Abstract
BACKGROUND AND PURPOSE: Benign and malignant fractures of the spine may have similar signal intensity characteristics on conventional MR imaging sequences. This study assesses whether in-phase/opposed-phase imaging of the spine can differentiate these 2 entities.
METHODS: Twenty-five consecutive patients who were evaluated for suspected malignancy (lymphoma [4 patients], breast cancer [3], multiple myeloma [2], melanoma [2], prostate [2], and renal cell carcinoma [1]) or for trauma to the thoracic or lumbar spine were entered into this study. An 18-month clinical follow-up was performed. Patients underwent standard MR imaging with an additional sagittal in-phase (repetition time [TR], 90–185; echo time [TE], 2.4 or 6.5; flip angle, 90°) and opposed-phase gradient recalled-echo sequence (TR, 90–185, TE, 4.6–4.7, flip angle, 90°). Areas that were of abnormal signal intensity on the T1 and T2 sequences were identified on the in-phase/opposed-phase sequences. An elliptical region of interest measurement of the signal intensity was made on the abnormal region on the in-phase as well as on the opposed-phase images. A computation of the signal intensity ratio (SIR) in the abnormal marrow on the opposed-phase to signal intensity measured on the in-phase images was made.
RESULTS: Twenty-one patients had 49 vertebral lesions, consisting of 20 malignant and 29 benign fractures. There was a significant difference (P < .001, Student t test) in the mean SIR for the benign lesions (mean, 0.58; SD, 0.02) compared with the malignant lesions (mean, 0.98; SD, 0.095). If a SIR of 0.80 as a cutoff is chosen, with >0.8 defined as malignant and <0.8 defined as a benign result, in-phase/opposed-phase imaging correctly identified 19 of 20 malignant lesions and 26 of 29 benign lesions (sensitivity, 0.95; specificity, 0.89).
CONCLUSION: There is significant difference in signal intensity between benign compression fractures and malignancy on in-phase/opposed-phase MR imaging.

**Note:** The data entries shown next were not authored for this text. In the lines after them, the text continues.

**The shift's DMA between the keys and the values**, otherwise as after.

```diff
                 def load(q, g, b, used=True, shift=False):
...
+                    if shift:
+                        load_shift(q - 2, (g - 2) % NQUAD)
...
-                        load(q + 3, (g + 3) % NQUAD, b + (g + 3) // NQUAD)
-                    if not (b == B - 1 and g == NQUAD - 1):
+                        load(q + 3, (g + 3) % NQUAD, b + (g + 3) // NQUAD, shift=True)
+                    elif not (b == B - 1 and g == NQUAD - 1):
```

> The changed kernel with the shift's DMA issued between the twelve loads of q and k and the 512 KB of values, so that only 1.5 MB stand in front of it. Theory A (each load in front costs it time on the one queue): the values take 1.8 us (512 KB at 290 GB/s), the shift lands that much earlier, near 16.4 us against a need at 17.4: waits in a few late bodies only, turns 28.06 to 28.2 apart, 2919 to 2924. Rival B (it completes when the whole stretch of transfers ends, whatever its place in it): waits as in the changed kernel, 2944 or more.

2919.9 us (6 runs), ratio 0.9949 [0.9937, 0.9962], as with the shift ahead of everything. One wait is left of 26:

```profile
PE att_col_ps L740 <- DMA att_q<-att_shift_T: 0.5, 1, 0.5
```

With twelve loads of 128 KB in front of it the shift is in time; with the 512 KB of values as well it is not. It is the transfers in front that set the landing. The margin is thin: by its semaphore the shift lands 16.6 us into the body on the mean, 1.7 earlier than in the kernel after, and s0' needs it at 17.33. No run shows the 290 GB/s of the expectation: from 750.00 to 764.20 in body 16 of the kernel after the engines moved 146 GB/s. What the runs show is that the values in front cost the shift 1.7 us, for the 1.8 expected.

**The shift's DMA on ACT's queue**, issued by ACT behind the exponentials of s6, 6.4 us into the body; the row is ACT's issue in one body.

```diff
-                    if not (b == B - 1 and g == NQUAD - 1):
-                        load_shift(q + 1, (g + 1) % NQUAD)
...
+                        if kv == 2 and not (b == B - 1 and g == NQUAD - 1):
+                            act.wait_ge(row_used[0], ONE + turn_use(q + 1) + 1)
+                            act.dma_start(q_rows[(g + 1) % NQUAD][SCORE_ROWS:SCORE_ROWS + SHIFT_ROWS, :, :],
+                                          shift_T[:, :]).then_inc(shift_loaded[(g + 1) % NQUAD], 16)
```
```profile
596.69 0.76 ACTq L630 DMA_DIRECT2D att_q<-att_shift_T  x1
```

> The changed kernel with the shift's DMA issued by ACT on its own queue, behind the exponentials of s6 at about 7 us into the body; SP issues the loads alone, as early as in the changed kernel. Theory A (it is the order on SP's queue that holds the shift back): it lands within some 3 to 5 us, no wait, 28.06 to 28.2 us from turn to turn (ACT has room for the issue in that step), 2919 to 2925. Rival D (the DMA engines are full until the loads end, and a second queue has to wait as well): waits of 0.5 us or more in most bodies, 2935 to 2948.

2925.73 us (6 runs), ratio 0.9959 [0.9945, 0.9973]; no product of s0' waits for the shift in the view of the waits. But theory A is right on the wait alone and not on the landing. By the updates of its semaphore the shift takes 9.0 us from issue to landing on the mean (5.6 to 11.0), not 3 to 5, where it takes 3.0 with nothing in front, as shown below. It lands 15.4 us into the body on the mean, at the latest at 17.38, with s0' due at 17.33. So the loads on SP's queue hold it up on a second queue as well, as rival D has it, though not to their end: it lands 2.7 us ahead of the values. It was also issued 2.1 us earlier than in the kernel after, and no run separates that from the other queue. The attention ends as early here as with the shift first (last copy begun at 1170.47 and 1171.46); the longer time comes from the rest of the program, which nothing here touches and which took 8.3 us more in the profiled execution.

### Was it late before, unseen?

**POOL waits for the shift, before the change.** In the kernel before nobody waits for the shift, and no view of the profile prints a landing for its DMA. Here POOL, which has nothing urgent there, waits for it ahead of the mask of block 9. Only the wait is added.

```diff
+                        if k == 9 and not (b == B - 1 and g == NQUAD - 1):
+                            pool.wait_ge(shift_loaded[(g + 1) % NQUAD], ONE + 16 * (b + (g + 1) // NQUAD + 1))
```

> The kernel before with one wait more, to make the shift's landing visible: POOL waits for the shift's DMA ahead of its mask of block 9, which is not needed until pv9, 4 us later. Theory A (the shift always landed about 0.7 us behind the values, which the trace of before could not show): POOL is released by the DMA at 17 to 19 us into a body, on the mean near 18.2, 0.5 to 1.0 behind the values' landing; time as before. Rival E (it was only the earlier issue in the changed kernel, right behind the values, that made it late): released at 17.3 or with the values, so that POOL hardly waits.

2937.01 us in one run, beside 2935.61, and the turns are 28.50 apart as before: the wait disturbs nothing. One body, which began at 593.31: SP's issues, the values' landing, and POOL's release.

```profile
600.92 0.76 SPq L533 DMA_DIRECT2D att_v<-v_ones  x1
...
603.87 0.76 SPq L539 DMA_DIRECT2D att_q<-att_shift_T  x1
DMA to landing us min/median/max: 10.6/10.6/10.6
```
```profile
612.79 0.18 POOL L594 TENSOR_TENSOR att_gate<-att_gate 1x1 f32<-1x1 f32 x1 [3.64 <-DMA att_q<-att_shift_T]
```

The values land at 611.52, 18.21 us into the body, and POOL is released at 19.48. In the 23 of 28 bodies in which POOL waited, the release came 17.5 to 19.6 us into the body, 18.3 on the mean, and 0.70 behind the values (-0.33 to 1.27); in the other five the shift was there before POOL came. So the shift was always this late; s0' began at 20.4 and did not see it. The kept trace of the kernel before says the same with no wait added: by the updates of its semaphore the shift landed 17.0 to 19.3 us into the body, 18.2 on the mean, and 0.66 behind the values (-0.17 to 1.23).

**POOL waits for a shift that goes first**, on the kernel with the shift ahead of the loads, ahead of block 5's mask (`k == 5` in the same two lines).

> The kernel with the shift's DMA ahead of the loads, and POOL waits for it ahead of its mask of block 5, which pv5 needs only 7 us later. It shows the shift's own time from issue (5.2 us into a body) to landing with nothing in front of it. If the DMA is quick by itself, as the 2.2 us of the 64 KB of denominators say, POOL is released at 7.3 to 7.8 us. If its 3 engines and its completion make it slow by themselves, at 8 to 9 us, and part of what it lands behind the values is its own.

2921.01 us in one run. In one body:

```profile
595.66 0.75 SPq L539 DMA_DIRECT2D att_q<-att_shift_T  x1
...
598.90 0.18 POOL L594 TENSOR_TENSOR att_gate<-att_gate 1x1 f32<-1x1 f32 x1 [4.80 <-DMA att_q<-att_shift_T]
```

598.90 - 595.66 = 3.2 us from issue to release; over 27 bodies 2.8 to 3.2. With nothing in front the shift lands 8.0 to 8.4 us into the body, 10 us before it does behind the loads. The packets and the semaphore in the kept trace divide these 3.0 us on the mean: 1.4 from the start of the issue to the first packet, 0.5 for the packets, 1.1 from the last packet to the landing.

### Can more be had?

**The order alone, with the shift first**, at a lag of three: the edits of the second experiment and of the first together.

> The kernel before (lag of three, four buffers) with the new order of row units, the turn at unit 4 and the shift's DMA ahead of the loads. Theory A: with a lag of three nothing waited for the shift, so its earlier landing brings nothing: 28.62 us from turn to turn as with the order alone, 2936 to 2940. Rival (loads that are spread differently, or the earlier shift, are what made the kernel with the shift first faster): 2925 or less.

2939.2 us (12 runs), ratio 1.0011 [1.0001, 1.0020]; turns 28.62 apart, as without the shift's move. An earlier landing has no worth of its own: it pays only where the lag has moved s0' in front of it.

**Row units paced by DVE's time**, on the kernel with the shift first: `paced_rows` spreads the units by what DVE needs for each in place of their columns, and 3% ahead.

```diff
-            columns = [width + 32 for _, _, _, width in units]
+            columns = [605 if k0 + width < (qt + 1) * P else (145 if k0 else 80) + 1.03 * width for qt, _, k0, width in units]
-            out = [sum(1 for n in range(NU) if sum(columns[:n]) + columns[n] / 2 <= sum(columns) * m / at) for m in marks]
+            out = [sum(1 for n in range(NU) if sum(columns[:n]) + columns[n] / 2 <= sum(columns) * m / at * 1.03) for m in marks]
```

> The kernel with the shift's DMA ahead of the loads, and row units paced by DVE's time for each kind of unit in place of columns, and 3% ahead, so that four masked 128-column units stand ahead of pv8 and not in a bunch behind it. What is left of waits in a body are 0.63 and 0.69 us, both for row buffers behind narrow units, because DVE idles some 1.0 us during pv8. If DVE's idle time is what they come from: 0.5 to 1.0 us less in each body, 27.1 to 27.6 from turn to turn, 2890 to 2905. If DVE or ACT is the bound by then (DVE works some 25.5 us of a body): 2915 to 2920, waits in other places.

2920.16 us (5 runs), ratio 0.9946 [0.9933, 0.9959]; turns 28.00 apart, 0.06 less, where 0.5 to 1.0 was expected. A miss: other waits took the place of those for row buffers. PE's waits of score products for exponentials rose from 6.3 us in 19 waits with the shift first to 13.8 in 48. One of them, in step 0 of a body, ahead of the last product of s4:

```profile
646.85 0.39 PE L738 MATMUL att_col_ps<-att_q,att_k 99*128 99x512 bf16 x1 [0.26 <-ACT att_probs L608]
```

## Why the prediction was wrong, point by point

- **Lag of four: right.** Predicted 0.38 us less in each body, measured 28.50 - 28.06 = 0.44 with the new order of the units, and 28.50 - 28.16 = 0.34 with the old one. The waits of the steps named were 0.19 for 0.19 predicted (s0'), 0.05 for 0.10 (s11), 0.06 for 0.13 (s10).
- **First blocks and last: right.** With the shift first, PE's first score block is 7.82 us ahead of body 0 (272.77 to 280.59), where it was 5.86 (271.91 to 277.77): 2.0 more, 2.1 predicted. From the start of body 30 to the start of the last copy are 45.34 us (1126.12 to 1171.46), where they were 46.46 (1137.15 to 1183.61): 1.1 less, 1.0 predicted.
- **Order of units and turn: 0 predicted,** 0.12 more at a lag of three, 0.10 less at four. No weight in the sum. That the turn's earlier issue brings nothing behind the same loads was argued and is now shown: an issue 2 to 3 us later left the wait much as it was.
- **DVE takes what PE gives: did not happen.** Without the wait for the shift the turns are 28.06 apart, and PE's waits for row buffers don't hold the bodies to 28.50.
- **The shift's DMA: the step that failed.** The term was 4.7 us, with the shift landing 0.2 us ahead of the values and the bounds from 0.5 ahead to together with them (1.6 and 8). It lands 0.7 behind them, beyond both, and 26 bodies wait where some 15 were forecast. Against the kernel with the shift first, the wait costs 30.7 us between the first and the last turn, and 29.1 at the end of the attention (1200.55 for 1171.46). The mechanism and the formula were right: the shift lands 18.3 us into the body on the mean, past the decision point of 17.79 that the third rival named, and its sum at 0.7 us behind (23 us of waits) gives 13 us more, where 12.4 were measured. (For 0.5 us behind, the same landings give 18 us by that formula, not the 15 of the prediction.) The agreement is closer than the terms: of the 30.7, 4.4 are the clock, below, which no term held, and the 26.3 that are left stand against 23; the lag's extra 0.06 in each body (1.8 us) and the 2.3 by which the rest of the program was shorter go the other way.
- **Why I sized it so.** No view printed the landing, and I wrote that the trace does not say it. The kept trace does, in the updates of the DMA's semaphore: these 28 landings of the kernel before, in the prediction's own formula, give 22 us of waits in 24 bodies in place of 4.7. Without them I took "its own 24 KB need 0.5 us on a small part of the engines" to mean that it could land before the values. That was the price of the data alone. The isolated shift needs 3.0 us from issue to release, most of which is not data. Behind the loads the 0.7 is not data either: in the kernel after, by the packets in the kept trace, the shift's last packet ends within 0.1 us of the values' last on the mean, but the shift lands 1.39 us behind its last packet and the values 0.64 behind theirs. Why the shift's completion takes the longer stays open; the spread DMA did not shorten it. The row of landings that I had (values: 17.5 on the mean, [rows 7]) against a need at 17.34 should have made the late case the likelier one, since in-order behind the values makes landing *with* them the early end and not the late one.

Abnormal signal intensity in benign compression fractures on conventional MR imaging can be similar to that seen in vertebrae with underlying malignancy. In an effort to differentiate between benign and malignant disease, morphologic criteria as well as diffusion imaging has been used. Because benign vertebral fractures should contain fatty marrow and malignant processes replace normal marrow,1 differentiation of these 2 processes should be possible with in-phase/opposed-phase imaging. This technique has been used extensively in separating benign from malignant adrenal lesions as well as differentiating fatty infiltration of the liver from neoplastic disease. We hypothesize that in-phase/opposed-phase imaging of the spine should be a sensitive and specific way to differentiate benign from malignant signal intensity abnormalities in the spine.
Methods
From January 2003 through June 2003, 25 consecutive patients with a history of suspected acute vertebral compression fracture or known primary malignancy with suspected spinal metastasis and who were referred for MR imaging were entered in this study. Two patients were examined twice. An 18-month clinical follow-up was performed from June 3, 2003 through mid-December 2004.
Of the 14 patients with malignancy, 2 had x-ray therapy (XRT) more than 2 years before their examinations. Two patients received XRT after their first examinations but before the second study. The remaining patients had no radiation therapy. Chemotherapy was administered to patients as clinically appropriate to the disease. All patients underwent standard imaging of the spine on a 1.5T super-conducting magnet. This consisted of T1, proton attenuation, and fat-suppressed T2-weighted fast spin-echo images in the sagittal plane, as well as T1- and T2-weighted fast spin-echo images in the axial plane. In imaging the thoracic spine, the proton attenuation images were not performed. In addition to the routine sequences, sagittal in-phase (repetition time [TR], 90–185; echo time [TE], 2.4 or 6.5; flip angle, 90°) and opposed-phase gradient recalled-echo sequences (repetition time [TR], 90–185; echo time [TE], 4.6–4.7; flip angle, 90°) were acquired. The duration of the extra sequence was 32 seconds. Patients with a history of malignancy received gadolinium as part of the routine protocol if this was believed to be necessary at the time of examination. Patients with a history of trauma did not. The patients were followed for 18 months after the completion of the study; the final clinical diagnosis was used as the “gold standard” to classify the vertebral lesions as benign or malignant.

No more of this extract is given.